■ ASSIGNMENT ■
Go through the records and filter out every line lacking the word "chip"; copy the lines that remain.

■ STUDY MATERIAL ■
-- -- --

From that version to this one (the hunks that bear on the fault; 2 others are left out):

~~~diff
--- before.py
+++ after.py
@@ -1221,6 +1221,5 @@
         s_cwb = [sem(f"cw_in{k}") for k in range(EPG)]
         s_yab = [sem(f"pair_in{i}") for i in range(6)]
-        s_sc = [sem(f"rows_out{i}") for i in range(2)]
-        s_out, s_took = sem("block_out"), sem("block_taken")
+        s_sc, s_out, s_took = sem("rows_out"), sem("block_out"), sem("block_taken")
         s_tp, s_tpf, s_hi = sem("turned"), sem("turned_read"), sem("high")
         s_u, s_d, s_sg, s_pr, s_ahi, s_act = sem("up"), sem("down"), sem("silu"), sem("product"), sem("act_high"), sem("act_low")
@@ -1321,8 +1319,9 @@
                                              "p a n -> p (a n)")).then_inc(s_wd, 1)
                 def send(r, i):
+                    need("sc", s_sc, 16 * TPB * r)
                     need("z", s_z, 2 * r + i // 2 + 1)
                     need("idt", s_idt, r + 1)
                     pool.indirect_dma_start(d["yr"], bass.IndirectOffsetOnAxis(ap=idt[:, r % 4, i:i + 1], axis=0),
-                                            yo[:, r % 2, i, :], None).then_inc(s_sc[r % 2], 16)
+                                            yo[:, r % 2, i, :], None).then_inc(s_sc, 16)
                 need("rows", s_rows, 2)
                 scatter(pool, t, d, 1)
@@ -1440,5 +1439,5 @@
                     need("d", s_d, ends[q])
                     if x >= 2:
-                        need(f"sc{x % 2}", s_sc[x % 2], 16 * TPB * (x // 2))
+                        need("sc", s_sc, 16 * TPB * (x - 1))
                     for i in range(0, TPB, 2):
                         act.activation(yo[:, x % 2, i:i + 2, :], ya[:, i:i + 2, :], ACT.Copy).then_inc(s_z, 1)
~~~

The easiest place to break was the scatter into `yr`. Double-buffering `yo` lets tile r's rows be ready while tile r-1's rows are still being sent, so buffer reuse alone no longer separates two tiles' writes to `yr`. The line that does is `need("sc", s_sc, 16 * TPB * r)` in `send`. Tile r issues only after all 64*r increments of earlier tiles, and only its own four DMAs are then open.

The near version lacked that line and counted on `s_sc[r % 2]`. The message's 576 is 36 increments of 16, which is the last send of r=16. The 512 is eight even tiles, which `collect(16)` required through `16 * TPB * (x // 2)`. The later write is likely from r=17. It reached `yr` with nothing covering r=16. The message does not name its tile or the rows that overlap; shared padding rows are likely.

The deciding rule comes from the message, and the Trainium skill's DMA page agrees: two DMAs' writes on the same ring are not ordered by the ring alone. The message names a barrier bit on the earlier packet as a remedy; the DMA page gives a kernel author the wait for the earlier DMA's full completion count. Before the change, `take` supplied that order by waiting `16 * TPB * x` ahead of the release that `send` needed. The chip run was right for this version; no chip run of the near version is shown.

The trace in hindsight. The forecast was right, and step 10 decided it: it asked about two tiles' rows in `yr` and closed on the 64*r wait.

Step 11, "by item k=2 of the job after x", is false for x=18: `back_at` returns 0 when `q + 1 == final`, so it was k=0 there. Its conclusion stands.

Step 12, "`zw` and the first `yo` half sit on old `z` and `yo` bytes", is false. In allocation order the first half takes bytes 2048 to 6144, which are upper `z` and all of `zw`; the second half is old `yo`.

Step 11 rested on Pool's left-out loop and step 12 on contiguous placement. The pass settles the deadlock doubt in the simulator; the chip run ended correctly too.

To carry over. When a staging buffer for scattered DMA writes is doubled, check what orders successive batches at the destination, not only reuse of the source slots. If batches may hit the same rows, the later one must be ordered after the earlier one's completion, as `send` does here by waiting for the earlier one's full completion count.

-- -- --

■ COMPLETED EXERCISE ■
The deciding rule comes from the message, and the Trainium skill's DMA page agrees: two DMAs' writes on the same ring are not ordered by the ring alone. The message names a barrier bit on the earlier packet as a remedy; the DMA page gives a kernel author the wait for the earlier DMA's full completion count. Before the change, `take` supplied that order by waiting `16 * TPB * x` ahead of the release that `send` needed. The chip run was right for this version; no chip run of the near version is shown.
Step 11 rested on Pool's left-out loop and step 12 on contiguous placement. The pass settles the deadlock doubt in the simulator; the chip run ended correctly too.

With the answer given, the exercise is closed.